I just read this article by Murray Rothbard on the national debt. I found it highly enlightening. Partly to organize my own thoughts, I'm writing out some of what I took away from it, with some inferences and additions of my own. (I urge you to read the article yourself.)
First, consider the nature of private debt. C, the creditor, gives D, a debtor, the use of some of C's money for a specified period of time and at a specified price (interest payment). D prefers to pay more in the future in order to have the money now, and C prefers to give up use of the money now in order to get more in the future. This is basically a voluntary sale, from which both parties benefit. It is positive-sum and everyone is happy. Also very important is the obvious fact that both parties are incurring all the costs involved in securing the benefits they seek, and thus have every reason to be careful. Unless criminal or regulatory activity (eg., deception or "easy credit" policies) distort the incentives involved, there is no reason in the world why this sort of debt would grow beyond reasonable bounds.
Now consider public debt. First there is a beneficiary, who for the moment I will call E, who gets a sum of money from the government. This money comes from B, in exchange for a promise from the government to return it with interest. This money will then come, not from E, but from a third party, P. Unlike private debt, this is a coercive, zero-sum game that E and B are playing at P's expense. They come out ahead (in fact, E comes out way ahead) while P suffers a pure loss. (E stands for "tax eater," B stands for "bond buyer," and P stands for "tax payer.")

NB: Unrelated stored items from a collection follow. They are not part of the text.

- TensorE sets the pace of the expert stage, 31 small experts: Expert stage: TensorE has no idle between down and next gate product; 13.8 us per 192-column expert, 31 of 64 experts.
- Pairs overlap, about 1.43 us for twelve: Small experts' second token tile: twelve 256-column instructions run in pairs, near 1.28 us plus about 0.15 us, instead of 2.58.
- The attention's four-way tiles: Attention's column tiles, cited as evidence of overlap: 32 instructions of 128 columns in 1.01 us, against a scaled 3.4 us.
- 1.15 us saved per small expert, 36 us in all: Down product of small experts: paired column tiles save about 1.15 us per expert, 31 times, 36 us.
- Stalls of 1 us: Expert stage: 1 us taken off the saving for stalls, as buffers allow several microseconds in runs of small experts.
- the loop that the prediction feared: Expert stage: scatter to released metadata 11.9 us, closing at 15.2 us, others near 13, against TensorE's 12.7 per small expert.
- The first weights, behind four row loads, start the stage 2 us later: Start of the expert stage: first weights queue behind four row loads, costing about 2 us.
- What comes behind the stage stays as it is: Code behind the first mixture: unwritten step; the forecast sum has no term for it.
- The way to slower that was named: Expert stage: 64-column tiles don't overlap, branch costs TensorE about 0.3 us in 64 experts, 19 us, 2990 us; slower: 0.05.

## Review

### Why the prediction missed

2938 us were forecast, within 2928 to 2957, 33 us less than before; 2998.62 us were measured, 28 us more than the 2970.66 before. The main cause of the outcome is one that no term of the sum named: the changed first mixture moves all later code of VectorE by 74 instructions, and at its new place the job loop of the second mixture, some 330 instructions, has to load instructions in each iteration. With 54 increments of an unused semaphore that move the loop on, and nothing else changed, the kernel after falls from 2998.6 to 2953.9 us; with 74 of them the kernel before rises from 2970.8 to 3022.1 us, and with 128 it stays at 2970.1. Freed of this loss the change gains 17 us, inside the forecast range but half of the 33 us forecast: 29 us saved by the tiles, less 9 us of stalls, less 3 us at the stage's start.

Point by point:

For various reasons, this system contains virtually no incentive to keep within reasonable bounds the burden that E and B impose on P. Unlike C and D, E B and P are not even individual human beings, but anonymous swarms of people. There is no way E and B can put a face on their victim. In fact, P may not even have a face, not having been born yet. If the system is a democracy, the votes of E and B will have a far stronger effect than those of P, who may be unborn or under-age. Further, the costs imposed on P are spread thinly over a very large group of people, while the benefits reaped by E and B are focused on them: E and B have far stronger motives to run up more of this debt than P has to avoid it.
Barring criminal and regulatory distortions, private debt is economically efficient, in that the social benefit exceeds the social cost: because D and C are bearing their own costs, they are forced to make sure they are exceeded by their benefits. Public debt on the other hand will not be economically efficient. Since E and B are coercively shoving their joint costs on to the hapless P, they have no reason to take them into account and minimize them.
Given the incentive structure of the E-B-P relationship, there is nowhere for P's burden -- ie., the debt -- to go but up. It will grow and grow until P is bled dry and the system bankrupts itself.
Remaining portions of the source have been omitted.